> Description of the task:
Gather all lines from the material that contain the word "sums".
= Beginning of Section =
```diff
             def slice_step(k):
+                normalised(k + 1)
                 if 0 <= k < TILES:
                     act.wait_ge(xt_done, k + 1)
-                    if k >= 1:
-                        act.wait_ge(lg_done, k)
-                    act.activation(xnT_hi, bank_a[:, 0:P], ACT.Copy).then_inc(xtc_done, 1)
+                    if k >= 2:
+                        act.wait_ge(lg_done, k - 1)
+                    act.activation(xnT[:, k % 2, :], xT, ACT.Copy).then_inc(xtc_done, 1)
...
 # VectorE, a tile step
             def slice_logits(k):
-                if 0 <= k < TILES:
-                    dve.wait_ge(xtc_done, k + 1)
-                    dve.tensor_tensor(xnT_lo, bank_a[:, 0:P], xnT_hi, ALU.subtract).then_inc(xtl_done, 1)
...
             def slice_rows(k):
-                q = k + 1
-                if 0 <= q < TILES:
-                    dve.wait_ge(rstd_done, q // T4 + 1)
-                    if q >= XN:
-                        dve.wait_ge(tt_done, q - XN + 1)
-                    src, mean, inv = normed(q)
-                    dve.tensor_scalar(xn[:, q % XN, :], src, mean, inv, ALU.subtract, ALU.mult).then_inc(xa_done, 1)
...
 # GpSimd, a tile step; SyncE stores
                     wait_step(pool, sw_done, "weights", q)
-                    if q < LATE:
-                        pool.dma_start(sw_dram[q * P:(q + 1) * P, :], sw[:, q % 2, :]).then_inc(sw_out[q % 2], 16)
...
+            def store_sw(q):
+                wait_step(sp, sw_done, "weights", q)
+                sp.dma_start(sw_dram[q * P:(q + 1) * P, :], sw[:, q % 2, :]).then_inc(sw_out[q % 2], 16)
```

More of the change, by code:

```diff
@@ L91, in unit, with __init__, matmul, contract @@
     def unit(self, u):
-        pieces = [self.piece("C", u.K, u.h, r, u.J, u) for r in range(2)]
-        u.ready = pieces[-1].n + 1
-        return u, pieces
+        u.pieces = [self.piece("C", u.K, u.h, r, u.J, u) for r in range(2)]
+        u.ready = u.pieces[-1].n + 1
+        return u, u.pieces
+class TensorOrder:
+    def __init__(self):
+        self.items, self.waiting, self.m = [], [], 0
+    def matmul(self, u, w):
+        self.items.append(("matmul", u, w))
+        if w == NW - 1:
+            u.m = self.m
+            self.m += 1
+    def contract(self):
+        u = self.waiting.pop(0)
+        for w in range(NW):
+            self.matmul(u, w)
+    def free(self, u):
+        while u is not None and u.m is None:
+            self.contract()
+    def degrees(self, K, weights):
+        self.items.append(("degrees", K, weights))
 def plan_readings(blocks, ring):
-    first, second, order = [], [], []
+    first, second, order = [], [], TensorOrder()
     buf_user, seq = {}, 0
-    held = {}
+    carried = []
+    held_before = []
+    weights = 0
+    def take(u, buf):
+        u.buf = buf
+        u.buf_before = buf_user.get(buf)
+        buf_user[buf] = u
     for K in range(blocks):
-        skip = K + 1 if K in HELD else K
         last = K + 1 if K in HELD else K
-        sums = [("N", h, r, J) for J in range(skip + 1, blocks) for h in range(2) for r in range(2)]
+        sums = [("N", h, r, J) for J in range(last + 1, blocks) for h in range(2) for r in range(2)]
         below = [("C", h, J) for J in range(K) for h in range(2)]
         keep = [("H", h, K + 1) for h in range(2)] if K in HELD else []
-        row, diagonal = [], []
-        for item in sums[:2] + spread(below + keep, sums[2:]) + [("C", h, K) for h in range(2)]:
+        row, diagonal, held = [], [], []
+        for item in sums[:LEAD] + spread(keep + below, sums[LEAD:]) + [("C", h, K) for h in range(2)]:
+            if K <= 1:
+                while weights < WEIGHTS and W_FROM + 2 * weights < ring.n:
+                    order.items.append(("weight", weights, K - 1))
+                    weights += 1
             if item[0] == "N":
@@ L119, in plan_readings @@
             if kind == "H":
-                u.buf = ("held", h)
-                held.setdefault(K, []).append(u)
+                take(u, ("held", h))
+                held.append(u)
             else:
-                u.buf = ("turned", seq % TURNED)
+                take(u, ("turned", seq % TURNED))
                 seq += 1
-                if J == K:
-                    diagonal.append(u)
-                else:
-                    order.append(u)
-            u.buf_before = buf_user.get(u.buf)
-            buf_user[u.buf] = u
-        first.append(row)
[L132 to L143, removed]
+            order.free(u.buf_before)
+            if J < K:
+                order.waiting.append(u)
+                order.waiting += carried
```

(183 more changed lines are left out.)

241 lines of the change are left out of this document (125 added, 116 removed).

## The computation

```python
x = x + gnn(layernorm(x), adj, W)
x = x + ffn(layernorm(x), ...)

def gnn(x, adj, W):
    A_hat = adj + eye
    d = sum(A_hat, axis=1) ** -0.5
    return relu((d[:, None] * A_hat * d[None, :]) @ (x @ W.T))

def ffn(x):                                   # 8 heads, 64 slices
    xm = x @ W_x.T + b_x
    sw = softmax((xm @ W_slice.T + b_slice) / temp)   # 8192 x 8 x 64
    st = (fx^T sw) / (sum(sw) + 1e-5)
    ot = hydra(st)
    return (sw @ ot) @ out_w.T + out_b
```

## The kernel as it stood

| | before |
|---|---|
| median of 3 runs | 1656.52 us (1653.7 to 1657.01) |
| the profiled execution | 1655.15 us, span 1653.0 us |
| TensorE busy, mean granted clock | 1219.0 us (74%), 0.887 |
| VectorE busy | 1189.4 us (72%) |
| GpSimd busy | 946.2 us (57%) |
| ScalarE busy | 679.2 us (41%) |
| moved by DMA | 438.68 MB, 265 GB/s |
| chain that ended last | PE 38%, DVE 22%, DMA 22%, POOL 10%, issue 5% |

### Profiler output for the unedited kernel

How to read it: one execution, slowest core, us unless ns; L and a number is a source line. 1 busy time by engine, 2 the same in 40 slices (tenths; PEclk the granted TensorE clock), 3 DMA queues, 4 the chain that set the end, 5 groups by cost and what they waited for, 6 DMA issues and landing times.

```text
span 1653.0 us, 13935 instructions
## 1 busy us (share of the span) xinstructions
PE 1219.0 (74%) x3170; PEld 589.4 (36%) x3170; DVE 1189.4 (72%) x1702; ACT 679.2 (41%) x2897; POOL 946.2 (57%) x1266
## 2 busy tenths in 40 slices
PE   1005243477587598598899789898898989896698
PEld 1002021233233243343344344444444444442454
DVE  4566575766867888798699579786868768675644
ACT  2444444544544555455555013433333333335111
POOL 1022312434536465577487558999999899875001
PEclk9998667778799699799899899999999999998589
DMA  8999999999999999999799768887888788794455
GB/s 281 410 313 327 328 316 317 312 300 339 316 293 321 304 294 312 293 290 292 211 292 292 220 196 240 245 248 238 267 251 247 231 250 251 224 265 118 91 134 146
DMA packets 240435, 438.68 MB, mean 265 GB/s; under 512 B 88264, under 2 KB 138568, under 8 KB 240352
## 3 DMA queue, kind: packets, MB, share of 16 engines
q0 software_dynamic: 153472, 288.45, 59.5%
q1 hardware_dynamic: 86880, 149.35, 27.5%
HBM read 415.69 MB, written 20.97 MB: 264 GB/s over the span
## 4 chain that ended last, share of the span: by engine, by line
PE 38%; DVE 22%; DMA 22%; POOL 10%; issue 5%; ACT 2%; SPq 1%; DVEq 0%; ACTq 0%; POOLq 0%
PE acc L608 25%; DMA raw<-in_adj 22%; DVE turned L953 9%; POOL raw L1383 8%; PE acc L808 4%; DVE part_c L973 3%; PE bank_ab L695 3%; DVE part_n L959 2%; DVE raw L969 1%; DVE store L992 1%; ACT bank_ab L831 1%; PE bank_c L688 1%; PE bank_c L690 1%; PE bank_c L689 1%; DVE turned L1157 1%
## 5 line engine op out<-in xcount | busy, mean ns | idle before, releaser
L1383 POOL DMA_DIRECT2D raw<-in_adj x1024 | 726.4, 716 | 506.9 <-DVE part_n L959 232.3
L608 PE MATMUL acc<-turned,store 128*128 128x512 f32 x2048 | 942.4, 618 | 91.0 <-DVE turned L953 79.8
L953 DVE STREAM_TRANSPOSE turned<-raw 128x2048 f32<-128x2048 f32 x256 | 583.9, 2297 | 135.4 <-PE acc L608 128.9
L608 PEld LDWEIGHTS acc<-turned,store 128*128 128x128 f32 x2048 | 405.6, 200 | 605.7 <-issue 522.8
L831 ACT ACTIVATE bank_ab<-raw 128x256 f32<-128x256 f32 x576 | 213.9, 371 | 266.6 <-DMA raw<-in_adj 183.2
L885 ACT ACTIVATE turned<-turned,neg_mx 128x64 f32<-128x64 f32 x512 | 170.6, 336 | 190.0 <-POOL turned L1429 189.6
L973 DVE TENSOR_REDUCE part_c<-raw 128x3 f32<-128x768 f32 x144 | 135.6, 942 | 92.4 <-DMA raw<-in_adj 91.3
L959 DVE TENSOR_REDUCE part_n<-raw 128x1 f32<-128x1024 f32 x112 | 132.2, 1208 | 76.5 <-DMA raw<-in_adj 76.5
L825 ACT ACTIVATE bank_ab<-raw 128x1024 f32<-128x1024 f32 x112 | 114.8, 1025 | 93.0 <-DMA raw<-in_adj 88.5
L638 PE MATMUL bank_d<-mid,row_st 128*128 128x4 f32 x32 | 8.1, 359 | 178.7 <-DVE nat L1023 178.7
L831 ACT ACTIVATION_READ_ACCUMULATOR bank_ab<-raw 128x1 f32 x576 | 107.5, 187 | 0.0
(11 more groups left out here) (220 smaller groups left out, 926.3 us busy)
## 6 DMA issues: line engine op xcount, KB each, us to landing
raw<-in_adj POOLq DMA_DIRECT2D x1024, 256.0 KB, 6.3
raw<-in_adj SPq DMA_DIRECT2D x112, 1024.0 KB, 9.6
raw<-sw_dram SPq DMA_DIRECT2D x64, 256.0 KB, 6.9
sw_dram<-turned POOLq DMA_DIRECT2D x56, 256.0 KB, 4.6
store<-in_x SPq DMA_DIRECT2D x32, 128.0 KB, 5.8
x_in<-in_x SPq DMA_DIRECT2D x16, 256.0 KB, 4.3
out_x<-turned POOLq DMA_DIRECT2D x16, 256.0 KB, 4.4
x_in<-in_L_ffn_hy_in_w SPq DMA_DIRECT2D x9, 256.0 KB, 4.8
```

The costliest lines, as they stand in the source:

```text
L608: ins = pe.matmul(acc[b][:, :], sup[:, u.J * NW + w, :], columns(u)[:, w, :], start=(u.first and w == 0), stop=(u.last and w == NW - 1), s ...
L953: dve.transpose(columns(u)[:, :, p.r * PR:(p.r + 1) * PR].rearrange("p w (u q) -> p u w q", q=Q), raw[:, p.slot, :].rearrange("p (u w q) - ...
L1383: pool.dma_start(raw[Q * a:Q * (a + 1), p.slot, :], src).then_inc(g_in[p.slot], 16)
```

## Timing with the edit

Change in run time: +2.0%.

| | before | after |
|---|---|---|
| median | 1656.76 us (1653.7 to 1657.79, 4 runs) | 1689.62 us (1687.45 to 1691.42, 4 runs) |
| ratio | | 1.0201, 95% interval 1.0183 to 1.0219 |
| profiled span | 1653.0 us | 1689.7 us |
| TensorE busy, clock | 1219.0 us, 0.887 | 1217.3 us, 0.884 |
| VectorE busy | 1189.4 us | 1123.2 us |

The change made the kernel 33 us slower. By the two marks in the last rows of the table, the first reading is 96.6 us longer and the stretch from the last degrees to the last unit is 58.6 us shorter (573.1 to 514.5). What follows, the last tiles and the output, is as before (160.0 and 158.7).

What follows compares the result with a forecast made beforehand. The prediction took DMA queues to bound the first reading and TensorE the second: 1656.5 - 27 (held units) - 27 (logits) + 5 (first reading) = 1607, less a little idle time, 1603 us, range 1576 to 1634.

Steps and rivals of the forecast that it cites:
= End of Section =
> Answer area:
-        sums = [("N", h, r, J) for J in range(skip + 1, blocks) for h in range(2) for r in range(2)]
+        sums = [("N", h, r, J) for J in range(last + 1, blocks) for h in range(2) for r in range(2)]
-        for item in sums[:2] + spread(below + keep, sums[2:]) + [("C", h, K) for h in range(2)]:
+        for item in sums[:LEAD] + spread(keep + below, sums[LEAD:]) + [("C", h, K) for h in range(2)]:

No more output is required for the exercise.